A raiva começou a crescer dentro de mim. Como podia alguém culpar uma mãe exausta por tentar manter a família unida?

— Beatriz, tu não tens culpa de nada! — disse-lhe, apertando-lhe a mão. — O Miguel é adulto. Se não estava preparado para ser pai, devia ter dito antes! Agora não pode simplesmente fugir das responsabilidades.

Ela sorriu tristemente.

— Sabes… às vezes penso se não teria sido melhor nunca engravidar. Se calhar assim ainda estávamos juntos…

— Não digas isso! Olha para o Tomás… — Inclinei-me sobre o carrinho e vi aquele rostinho sereno. — Ele merece todo o amor do mundo.

Beatriz assentiu, mas percebi que as dúvidas continuavam a corroê-la por dentro.

Os dias passaram e continuei a acompanhar Beatriz à distância. O Miguel ligava de vez em quando, mas só para reclamar das despesas ou para dizer que precisava de mais tempo. Nunca perguntava pelo filho.

Uma tarde, Beatriz ligou-me em lágrimas:

— Sofia… ele quer o divórcio. Disse que não sente nada por mim nem pelo Tomás. Que quer recomeçar do zero…

Fui ter com ela imediatamente. Encontrei-a sentada no chão da cozinha, rodeada de brinquedos espalhados e fraldas por trocar.

— Não sei como vou conseguir… — murmurou ela, olhando para as mãos vazias.

Sentei-me ao lado dela e abracei-a com força.

— Vais conseguir porque és forte. Porque tens o Tomás. E porque tens amigos que nunca te vão deixar cair.

Os meses seguintes foram um teste à resiliência da Beatriz. Entre audiências no tribunal e noites sem dormir, ela foi-se reconstruindo aos poucos. Arranjou um trabalho numa loja perto de casa e começou a frequentar um grupo de apoio a mães solteiras em Lisboa.

O Miguel? Aparecia esporadicamente, sempre com desculpas novas para não ver o filho: trabalho a mais, viagens inesperadas, cansaço extremo. A família dele continuava a protegê-lo, dizendo que era uma fase e que ele voltaria quando estivesse pronto.

Mas Beatriz já não esperava por milagres.

Um dia, ao sair do trabalho, encontrou Miguel à porta de casa.

— Preciso falar contigo — disse ele, com ar abatido.

Ela deixou-o entrar e sentaram-se frente a frente na sala desarrumada.
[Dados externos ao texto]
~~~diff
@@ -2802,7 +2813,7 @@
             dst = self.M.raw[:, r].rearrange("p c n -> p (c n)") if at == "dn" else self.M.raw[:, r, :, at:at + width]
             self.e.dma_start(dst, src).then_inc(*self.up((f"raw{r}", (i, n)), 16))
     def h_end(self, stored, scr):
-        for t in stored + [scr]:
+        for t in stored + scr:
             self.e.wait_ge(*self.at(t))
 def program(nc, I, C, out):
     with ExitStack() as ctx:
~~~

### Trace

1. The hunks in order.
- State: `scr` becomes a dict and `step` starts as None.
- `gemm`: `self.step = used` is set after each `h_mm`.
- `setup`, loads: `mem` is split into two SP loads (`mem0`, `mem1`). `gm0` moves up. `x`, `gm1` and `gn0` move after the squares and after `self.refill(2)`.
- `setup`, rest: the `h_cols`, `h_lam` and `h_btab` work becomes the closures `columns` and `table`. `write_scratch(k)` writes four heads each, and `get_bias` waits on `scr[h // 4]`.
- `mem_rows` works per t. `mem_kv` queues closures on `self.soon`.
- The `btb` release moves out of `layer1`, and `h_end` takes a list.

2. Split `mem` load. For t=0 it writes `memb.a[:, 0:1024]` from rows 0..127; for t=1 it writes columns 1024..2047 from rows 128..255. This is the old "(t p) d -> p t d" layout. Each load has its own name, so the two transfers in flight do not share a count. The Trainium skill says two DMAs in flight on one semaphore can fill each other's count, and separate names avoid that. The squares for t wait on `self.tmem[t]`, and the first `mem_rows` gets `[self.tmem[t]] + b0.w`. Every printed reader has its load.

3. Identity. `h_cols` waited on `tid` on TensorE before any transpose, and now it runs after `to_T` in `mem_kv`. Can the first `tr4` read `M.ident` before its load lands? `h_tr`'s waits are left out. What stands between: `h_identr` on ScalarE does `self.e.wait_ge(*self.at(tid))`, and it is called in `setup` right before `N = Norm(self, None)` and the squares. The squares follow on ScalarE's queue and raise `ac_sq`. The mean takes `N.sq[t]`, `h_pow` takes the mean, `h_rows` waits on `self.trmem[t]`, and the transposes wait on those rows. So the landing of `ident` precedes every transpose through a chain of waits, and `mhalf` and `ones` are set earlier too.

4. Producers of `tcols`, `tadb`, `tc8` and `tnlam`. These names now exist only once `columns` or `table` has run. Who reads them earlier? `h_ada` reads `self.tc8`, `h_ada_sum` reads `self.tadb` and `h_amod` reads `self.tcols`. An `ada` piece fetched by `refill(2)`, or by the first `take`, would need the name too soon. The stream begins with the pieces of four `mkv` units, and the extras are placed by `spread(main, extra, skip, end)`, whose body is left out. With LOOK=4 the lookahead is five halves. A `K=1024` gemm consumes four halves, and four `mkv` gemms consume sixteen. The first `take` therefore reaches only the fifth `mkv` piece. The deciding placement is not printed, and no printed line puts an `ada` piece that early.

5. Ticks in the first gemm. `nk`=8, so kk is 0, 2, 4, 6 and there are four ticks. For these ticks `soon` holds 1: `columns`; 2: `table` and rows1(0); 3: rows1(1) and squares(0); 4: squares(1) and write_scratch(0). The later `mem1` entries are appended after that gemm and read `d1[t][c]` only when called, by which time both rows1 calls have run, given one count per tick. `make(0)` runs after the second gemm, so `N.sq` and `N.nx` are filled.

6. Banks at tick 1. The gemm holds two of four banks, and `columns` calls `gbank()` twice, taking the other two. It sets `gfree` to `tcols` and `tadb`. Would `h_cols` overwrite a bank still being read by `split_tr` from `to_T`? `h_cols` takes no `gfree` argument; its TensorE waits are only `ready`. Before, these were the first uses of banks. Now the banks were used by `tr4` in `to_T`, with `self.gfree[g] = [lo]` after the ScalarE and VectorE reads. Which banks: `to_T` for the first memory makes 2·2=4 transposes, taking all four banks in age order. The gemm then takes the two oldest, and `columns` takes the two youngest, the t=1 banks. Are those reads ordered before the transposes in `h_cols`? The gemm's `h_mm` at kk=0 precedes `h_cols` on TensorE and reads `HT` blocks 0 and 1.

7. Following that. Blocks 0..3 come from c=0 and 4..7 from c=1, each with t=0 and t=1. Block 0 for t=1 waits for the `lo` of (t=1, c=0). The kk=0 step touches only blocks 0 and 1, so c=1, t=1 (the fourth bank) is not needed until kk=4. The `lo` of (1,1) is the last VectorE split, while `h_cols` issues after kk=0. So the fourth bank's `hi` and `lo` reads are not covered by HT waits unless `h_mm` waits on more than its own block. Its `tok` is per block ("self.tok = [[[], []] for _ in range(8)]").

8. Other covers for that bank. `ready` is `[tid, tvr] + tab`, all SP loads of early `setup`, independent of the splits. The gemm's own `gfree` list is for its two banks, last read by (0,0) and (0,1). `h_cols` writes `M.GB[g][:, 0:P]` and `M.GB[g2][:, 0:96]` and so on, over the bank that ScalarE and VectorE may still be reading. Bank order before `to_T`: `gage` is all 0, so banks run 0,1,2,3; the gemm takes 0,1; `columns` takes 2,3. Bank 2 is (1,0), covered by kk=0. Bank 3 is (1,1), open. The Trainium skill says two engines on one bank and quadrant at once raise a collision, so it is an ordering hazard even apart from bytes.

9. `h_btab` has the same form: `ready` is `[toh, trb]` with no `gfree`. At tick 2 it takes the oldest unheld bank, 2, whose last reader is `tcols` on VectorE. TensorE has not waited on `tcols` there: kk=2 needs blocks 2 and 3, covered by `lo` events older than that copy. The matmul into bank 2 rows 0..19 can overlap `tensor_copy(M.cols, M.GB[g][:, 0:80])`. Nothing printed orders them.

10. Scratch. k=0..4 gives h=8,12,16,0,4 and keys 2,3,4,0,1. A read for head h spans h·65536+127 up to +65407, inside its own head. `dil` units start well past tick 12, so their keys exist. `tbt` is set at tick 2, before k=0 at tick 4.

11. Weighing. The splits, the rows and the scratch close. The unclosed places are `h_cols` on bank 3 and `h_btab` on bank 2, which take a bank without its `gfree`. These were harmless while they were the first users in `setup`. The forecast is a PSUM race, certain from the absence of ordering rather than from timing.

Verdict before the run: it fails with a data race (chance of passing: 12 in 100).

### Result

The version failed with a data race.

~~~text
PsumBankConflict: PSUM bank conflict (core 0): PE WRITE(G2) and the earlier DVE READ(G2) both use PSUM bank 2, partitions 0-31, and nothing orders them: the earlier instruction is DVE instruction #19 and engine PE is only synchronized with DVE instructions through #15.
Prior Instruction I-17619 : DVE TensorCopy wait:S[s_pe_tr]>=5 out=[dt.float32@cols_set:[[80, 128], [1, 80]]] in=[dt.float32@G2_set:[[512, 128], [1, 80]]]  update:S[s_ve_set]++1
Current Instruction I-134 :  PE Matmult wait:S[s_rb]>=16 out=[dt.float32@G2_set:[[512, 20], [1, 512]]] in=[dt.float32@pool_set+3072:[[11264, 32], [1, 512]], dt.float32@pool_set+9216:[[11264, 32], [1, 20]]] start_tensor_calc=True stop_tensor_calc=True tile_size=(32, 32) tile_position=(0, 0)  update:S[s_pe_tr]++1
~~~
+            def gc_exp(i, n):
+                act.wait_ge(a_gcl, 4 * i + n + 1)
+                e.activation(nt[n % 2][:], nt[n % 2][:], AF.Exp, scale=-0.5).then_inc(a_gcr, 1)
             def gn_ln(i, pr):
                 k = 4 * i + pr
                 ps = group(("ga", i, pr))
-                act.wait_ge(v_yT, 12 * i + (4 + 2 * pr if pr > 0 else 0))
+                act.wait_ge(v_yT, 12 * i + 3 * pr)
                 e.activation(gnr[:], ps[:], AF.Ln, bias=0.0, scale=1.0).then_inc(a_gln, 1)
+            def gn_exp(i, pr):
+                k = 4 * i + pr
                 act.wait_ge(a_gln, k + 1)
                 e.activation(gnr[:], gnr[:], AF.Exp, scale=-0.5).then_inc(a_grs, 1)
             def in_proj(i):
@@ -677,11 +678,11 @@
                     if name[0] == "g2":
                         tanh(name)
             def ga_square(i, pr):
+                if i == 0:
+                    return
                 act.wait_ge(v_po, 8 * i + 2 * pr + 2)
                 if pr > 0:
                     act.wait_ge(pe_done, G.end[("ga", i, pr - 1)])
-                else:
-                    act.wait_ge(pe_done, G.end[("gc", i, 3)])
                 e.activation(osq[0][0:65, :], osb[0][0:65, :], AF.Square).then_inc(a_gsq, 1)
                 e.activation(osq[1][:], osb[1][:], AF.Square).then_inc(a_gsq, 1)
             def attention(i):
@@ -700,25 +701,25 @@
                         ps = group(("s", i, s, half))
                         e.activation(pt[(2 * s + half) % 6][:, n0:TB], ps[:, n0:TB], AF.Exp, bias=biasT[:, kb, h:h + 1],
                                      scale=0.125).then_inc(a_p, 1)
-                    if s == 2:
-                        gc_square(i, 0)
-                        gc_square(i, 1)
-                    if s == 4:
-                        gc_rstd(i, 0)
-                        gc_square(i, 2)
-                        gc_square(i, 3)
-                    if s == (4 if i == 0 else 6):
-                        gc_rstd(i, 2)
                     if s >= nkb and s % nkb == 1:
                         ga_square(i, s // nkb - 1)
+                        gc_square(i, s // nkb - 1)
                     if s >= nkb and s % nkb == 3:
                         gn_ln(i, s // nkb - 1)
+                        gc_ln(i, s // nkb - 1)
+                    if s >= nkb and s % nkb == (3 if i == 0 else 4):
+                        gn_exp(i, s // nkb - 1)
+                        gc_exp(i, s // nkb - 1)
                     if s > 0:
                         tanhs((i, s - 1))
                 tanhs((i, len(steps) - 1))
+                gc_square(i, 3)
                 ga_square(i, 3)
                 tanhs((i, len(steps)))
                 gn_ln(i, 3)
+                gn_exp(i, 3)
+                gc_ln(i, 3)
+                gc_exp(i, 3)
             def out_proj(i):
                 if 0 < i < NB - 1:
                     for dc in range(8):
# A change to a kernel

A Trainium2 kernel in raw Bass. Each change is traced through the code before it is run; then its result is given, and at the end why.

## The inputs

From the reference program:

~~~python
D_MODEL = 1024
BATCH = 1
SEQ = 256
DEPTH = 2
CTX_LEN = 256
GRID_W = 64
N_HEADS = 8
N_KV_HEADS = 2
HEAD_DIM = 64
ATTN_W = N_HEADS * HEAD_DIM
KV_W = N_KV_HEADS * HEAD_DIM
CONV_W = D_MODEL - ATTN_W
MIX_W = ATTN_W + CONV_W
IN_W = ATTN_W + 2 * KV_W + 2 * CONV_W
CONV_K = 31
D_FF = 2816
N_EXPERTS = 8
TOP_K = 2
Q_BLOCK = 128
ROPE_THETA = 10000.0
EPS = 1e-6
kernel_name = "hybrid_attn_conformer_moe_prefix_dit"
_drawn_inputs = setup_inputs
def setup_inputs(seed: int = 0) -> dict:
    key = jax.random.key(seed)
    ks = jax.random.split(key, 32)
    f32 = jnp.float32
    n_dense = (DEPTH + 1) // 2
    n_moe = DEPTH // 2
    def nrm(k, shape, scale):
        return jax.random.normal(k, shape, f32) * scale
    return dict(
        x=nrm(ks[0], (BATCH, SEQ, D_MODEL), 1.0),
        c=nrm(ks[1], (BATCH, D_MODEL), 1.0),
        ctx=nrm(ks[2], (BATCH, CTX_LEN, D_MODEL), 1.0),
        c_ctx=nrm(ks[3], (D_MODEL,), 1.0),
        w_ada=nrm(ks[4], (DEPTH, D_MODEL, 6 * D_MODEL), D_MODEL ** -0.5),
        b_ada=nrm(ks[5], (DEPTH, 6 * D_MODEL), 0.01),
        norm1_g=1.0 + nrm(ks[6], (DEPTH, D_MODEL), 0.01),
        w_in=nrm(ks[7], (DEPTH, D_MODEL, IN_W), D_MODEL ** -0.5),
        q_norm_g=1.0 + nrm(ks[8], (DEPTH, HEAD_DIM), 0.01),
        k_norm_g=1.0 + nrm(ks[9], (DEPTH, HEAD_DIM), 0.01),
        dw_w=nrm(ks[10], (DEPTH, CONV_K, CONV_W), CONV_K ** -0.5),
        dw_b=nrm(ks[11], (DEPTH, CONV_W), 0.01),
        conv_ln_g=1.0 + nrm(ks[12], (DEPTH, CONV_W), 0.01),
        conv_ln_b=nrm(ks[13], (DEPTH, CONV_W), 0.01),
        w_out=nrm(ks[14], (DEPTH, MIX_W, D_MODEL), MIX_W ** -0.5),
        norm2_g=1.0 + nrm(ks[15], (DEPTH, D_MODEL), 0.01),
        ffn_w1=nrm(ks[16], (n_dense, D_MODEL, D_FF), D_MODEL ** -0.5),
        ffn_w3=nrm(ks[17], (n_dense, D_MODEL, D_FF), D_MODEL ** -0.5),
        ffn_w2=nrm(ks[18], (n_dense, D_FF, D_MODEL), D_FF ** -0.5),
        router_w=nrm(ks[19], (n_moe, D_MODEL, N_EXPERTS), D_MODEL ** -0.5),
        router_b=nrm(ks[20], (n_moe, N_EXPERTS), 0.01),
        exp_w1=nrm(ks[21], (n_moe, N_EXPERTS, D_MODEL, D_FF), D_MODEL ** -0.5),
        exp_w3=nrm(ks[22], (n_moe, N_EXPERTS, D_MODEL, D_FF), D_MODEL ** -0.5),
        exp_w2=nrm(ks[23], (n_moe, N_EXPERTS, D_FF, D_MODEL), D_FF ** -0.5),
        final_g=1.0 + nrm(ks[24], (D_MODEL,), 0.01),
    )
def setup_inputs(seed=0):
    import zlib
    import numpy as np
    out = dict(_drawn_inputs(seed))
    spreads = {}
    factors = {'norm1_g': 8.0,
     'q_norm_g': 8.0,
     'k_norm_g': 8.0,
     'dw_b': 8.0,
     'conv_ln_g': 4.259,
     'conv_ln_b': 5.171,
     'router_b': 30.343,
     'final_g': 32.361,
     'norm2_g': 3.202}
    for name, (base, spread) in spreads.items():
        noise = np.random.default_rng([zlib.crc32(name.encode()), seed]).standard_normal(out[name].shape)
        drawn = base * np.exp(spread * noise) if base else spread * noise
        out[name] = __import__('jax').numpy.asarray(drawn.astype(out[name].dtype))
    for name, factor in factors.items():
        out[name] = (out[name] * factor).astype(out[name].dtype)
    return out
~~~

— Não consigo ser pai — confessou ele finalmente. — Não sinto ligação nenhuma ao Tomás. Sinto-me sufocado só de pensar em mudar uma fralda ou acordar de noite com o choro dele.

Beatriz olhou-o nos olhos pela primeira vez em meses.

— Achas que eu não me sinto sufocada? Achas que é fácil para mim? Mas eu fico! Eu luto! Porque ele é nosso filho!

Miguel baixou os olhos.

— Eu não sou como tu… Não consigo fingir que está tudo bem.

Ela respirou fundo e respondeu:

— Então vai embora de vez. Mas não voltes quando for tarde demais para seres pai.

Miguel saiu sem olhar para trás.

Naquela noite, Beatriz chorou tudo o que tinha para chorar. Depois levantou-se, foi ao quarto do Tomás e ficou ali sentada até ao amanhecer, vendo-o dormir.

Hoje, passados dois anos desse dia, Beatriz é outra mulher. O Tomás cresceu saudável e feliz, rodeado do amor da mãe e dos amigos que nunca os abandonaram. Miguel nunca mais apareceu.

Às vezes pergunto-me se é possível alguém fugir assim das próprias responsabilidades sem nunca olhar para trás. Será que um dia ele vai arrepender-se? Ou será que há pessoas destinadas a nunca saberem amar verdadeiramente?

E vocês? Acham que é possível perdoar alguém que abandona um filho? O amor pode mesmo sobreviver à ausência?